Relational trauma can look like emotional neglect. Sometimes it looks like a parent who was physically present but emotionally absent. Sometimes it’s growing up in a household where your needs weren’t allowed or, worse, punished. And sometimes it’s the confusing mix of being both loved and hurt by the same people. It can also include experiences like enmeshment, parentification, manipulation or abuse. Whether the wounds were loud or quiet, healing them means stepping out of survival mode and learning to relate to yourself and others in a new way. A way that’s rooted in self-trust, emotional safety, and mutual care.

Individual therapy for Relational traumas in Hermosa Beach and Los Angeles

What we’ll work on together in therapy

Individual therapy for Relational traumas in Hermosa Beach and Los Angeles

Understanding How Your Inner World Was Shaped

 Exploring how your relationship with yourself formed in response to early attachment dynamics and how those internalized voices still shape your day-to-day thoughts, emotions, and reactions.

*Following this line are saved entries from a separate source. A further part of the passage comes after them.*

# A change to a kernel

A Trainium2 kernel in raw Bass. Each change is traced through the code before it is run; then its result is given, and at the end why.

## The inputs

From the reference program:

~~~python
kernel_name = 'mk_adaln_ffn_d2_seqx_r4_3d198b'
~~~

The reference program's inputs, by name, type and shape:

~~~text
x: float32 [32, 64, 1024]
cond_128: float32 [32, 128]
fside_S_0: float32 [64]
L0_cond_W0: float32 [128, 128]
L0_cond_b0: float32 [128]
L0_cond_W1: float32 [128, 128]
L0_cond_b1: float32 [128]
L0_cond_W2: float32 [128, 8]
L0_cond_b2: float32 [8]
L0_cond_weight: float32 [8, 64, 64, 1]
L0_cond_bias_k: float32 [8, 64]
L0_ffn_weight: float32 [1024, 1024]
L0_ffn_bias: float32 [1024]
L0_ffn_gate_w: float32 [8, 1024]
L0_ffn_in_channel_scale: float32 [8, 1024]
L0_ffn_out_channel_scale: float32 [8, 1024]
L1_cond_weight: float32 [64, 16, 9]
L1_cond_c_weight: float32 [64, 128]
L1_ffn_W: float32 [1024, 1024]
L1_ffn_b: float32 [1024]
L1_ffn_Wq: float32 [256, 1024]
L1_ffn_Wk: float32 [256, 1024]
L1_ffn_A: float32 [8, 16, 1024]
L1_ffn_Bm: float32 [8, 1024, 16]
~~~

Recognizing the Patterns You Keep Returning To


Identifying the relational patterns you reenact with others, and how you might unconsciously seek out the familiar, even when it hurts, and how to shift those dynamics consciously.

Moving From Resistance to Relational Integrity

 Interrupting the cycle of resistance (“I’ll never be like them”) and instead creating space to model something healthier—relational integrity: connection with boundaries, strength with vulnerability.

Caring for the Younger Parts of You

Learning to reparent your emotional world by creating space and compassion for the parts of you that had to grow up too fast, stay small or shut down to stay safe. These younger parts often take the wheel in adulthood by shaping how you protect yourself, how you connect, and how you expect to be treated. In therapy, we begin to notice when they’re in charge, and help your adult self step back in with clarity and care.

Building Emotional Resilience That Lasts

 Building emotional resilience so you can feel your feelings without drowning in them, set boundaries without guilt, and ask for what you need without fear that it makes you a burden.

Repairing and Staying Connected Through Conflict


Practicing relational repair in real time, including how to stay connected during conflict, how to advocate for your needs, and how to receive love without flinching or micromanaging it.

Creating a Relationship With Yourself That Heals

 
Creating a new, more compassionate relationship with yourself—one that doesn’t echo old criticism or erasure, but offers steadiness, clarity, and care.